Utilizing CNC Router Machine to Construct a Prototype Incorporation Principles of Solid-based Rapid Prototyping Process and Interlocking Brick Design

Abstract

Integrating user-friendly concepts into product design fosters innovation, addressing design thinking gaps and minimizing the risk of overinvestment in trial-and-error prototypes. Driven by a “technology-push platform,” manufacturers often prioritize product identity over universal design. However, a shift towards standardization promotes user autonomy and reduces costs. This approach empowers future generations to develop or enhance products efficiently through a do-it-yourself (DIY) approach. Upholding environmentally conscious manufacturing, strategic waste reintegration aligns with environmental goals and reduces costs. In CNC Router operations, repurposing unused material promotes sustainable practices. The main objective of the proposed research is to revolutionize rapid prototyping through the innovative use of interlocking brick design, addressing traditional prototyping challenges. This method eliminates the need for adhesives, simplifying assembly and enhancing structural integrity. The proposed research explores solid-based rapid prototyping and interlocking bricks, utilizing a CNC router. Designers optimize bricks through CAD and FEA analysis, facilitating rapid, adhesive-free prototyping. Emphasis on FEA analysis of mechanical properties, 3D slicing, tool selection, and material choice ensures the creation of functional prototypes.
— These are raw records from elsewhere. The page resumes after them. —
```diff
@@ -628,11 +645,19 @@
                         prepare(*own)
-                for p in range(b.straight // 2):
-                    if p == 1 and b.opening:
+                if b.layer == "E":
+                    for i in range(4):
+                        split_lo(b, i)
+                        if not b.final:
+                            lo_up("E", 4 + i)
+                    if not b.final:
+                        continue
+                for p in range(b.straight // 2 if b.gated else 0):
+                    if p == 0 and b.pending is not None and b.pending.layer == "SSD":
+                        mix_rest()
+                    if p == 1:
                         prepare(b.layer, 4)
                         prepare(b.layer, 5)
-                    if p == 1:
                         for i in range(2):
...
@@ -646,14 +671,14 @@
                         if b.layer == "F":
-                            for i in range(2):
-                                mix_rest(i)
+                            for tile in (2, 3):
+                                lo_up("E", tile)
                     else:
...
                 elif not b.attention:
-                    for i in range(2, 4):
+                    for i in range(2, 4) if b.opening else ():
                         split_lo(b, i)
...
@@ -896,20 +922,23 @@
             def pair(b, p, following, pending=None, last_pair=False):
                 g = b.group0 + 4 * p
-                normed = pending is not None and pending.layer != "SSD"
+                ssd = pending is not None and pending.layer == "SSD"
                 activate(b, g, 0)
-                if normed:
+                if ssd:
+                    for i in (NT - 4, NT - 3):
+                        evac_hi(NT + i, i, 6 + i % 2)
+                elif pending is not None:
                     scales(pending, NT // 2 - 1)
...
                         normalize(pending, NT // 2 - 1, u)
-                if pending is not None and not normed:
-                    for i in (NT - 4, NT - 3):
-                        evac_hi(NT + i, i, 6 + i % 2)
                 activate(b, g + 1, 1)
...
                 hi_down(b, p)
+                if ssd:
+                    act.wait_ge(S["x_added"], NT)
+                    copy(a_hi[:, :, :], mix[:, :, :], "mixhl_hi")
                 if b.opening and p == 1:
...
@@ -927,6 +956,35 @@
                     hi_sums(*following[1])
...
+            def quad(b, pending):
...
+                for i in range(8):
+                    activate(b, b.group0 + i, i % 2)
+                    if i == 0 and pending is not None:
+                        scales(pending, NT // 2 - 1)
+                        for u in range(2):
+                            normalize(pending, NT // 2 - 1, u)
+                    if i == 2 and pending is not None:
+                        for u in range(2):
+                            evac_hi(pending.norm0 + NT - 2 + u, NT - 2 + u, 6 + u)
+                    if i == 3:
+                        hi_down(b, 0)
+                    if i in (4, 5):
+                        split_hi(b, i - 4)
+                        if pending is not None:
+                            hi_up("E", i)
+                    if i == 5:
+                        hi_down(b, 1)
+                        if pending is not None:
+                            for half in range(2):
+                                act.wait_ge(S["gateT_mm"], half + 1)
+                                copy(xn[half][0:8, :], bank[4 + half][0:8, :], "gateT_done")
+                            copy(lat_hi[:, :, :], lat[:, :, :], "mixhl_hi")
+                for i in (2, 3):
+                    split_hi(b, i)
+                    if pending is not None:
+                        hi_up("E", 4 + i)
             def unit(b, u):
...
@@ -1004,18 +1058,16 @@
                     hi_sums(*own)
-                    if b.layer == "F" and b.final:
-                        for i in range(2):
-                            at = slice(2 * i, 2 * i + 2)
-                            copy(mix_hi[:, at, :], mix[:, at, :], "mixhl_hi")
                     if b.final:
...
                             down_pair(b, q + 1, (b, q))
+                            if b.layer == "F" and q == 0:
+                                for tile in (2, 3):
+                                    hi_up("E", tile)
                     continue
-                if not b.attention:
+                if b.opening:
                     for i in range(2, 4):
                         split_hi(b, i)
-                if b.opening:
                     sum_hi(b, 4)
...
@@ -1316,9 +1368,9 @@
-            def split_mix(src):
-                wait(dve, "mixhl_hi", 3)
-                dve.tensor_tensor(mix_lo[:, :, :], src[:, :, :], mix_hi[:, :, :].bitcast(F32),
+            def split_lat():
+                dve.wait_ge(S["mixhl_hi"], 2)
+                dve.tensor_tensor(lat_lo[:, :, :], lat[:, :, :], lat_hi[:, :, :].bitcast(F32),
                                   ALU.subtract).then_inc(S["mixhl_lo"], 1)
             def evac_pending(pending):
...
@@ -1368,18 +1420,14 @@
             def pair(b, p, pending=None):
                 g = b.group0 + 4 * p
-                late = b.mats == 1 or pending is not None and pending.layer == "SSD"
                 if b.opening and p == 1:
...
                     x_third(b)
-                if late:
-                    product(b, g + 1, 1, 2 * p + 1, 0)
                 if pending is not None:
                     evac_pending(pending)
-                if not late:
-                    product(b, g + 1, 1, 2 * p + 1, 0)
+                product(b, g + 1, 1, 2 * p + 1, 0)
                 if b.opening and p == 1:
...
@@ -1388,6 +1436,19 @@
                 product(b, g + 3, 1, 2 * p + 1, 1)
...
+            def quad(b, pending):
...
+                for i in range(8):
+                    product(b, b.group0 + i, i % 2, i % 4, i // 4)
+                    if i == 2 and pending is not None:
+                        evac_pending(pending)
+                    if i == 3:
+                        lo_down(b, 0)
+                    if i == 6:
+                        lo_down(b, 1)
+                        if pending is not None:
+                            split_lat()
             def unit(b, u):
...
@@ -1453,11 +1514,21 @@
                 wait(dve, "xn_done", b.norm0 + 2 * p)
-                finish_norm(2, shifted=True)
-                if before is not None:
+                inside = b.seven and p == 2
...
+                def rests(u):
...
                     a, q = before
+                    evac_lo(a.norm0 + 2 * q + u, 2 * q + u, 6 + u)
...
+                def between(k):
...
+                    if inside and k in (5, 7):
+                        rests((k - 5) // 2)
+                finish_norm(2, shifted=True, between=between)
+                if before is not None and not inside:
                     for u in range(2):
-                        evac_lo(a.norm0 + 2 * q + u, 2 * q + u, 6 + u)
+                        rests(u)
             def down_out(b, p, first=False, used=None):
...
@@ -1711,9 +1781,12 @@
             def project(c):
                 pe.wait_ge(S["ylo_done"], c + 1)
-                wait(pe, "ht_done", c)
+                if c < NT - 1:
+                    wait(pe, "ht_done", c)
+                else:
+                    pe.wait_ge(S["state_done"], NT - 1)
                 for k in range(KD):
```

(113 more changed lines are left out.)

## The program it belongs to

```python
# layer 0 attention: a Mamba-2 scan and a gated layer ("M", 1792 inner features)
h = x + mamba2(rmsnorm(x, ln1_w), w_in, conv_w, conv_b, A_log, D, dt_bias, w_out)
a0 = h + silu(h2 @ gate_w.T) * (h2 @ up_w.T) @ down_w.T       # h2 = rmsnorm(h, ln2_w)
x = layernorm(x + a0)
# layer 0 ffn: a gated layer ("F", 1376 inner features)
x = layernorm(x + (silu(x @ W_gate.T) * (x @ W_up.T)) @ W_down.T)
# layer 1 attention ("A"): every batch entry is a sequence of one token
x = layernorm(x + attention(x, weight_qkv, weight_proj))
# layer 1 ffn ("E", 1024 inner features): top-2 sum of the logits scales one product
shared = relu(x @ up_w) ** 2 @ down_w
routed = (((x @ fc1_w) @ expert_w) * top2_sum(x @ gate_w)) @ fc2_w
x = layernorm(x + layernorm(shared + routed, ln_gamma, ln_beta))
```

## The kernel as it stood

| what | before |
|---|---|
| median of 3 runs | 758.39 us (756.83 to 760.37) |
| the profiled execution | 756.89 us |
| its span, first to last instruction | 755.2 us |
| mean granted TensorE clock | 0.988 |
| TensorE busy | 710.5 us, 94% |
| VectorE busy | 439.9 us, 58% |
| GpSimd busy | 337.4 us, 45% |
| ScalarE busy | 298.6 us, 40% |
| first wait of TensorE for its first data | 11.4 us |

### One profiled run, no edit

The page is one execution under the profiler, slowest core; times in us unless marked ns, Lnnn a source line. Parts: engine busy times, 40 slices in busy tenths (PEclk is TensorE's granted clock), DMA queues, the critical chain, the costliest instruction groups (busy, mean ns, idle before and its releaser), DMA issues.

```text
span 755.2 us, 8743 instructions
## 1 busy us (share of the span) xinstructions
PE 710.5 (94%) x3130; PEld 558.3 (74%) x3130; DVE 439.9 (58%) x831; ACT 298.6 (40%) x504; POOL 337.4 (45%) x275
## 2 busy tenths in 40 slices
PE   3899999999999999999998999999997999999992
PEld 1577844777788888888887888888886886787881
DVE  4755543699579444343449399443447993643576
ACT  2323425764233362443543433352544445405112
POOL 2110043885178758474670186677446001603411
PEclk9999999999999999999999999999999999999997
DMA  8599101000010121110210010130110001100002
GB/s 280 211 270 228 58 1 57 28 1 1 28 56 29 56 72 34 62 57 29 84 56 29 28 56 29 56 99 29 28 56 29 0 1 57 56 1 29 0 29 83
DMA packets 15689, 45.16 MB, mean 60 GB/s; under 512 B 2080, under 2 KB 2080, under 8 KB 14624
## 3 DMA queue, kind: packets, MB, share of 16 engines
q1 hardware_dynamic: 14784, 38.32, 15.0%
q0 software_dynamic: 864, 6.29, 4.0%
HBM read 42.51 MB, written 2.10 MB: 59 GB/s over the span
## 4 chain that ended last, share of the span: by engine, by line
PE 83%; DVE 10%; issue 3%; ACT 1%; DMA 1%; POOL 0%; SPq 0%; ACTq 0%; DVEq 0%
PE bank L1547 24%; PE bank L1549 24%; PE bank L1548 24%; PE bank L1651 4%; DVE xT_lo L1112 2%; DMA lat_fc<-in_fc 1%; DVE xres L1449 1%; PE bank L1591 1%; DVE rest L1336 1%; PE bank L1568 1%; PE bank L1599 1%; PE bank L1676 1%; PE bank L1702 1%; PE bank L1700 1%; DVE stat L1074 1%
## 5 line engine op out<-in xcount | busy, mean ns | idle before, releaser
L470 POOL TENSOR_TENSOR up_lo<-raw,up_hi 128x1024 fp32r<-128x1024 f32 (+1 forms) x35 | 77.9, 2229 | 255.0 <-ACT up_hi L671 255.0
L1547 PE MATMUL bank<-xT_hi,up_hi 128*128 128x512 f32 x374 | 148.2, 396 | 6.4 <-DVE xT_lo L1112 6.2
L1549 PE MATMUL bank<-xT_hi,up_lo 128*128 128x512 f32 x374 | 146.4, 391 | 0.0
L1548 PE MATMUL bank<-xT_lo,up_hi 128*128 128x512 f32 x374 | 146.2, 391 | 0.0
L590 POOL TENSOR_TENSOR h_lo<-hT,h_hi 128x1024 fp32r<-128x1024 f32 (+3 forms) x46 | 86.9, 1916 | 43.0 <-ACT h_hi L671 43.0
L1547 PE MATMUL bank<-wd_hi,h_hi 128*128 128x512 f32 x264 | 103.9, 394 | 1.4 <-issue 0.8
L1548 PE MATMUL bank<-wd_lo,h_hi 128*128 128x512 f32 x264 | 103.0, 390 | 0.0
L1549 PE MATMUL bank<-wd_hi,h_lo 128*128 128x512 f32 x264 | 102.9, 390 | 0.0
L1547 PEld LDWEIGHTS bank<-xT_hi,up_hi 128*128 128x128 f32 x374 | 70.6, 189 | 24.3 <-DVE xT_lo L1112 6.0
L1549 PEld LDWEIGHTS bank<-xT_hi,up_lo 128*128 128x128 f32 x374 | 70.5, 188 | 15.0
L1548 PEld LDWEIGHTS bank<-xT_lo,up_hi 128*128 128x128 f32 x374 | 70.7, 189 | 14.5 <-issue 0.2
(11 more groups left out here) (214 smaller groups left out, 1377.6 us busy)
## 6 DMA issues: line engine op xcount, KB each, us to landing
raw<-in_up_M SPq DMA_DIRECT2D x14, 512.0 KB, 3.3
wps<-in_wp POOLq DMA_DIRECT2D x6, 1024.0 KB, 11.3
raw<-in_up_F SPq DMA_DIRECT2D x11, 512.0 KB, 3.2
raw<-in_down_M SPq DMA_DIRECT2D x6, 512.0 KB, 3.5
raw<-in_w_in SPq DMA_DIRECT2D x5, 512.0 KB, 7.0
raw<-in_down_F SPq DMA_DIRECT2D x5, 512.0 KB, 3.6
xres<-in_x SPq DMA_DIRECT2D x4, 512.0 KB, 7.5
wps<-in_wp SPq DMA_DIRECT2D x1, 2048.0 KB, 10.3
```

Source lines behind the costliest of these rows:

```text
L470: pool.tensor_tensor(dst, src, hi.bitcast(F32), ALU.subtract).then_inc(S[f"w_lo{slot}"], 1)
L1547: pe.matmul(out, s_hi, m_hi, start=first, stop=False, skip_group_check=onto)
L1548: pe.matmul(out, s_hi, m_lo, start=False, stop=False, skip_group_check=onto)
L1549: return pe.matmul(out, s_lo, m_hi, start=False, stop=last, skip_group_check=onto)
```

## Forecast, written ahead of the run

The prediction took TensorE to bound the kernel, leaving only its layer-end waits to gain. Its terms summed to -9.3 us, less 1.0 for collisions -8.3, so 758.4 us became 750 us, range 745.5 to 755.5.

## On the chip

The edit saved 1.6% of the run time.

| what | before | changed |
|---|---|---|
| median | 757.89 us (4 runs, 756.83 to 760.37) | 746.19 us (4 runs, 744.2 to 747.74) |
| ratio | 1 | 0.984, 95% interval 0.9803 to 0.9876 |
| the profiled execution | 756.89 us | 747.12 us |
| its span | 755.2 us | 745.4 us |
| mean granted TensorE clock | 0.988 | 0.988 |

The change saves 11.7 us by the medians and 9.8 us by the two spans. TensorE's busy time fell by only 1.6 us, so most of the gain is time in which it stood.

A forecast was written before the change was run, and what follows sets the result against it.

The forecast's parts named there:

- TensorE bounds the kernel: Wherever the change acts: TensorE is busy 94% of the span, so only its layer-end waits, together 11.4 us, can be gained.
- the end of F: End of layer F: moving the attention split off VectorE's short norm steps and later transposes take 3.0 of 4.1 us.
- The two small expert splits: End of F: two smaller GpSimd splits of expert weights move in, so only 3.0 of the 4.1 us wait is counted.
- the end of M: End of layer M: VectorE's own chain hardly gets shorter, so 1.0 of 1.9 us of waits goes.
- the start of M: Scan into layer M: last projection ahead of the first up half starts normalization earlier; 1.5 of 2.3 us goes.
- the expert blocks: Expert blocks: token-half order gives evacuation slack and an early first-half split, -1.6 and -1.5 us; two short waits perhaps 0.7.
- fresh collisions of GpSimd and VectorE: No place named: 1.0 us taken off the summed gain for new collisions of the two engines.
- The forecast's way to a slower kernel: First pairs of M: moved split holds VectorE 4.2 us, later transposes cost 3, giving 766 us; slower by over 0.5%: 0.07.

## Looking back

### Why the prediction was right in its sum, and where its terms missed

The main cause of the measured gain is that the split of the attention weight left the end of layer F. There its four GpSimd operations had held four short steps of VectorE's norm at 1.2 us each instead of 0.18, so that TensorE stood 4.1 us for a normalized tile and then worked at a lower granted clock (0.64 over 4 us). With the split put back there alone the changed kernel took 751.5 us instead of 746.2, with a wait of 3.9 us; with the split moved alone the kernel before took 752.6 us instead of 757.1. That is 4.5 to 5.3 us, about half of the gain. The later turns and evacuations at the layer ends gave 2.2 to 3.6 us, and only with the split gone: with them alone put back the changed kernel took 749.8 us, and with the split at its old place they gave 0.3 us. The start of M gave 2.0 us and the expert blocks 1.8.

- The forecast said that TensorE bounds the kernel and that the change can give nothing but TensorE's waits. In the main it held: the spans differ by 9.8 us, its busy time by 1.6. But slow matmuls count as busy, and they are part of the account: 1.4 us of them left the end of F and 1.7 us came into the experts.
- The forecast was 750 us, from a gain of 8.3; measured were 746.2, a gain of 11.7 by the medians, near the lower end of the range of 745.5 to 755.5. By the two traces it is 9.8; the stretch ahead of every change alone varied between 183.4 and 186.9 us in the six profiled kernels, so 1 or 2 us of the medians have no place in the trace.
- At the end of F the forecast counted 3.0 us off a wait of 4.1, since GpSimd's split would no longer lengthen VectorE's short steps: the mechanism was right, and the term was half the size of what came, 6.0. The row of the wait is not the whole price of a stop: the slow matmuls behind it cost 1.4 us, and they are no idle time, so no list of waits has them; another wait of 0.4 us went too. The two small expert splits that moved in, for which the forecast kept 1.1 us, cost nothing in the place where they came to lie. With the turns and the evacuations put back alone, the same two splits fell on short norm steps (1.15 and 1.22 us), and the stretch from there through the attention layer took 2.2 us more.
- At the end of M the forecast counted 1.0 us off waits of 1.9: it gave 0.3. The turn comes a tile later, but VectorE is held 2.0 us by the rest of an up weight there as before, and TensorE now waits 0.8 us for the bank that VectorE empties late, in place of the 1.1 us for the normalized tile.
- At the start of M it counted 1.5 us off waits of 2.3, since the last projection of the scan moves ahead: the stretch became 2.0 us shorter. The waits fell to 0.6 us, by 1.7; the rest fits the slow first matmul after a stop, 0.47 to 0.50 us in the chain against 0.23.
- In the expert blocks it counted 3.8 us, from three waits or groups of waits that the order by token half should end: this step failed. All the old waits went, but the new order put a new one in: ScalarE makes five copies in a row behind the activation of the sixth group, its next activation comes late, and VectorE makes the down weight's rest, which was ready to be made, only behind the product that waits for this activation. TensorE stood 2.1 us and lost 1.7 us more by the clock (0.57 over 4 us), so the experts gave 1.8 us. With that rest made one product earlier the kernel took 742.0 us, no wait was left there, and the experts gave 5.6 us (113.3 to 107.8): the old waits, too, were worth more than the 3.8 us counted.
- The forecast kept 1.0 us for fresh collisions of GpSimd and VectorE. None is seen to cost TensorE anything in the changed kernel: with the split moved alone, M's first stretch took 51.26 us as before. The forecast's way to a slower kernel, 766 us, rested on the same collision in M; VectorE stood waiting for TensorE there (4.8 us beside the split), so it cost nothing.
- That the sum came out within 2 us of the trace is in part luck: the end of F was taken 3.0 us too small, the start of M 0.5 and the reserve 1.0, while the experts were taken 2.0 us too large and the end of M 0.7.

Key parameters, including FEA analysis of mechanical properties, slicing the 3D virtual model into layers matching the brick's thickness, appropriate tool selection, and material choice, are critical in achieving the desired outcomes. This comprehensive strategy aligns with a waste-to-wealth concept, illustrating the seamless integration of sustainable practices into innovative manufacturing processes, revolutionizing contemporary design and production. By adopting this approach, manufacturers can streamline production processes, reduce material waste, and enhance product adaptability, ultimately promoting user autonomy and cost reduction.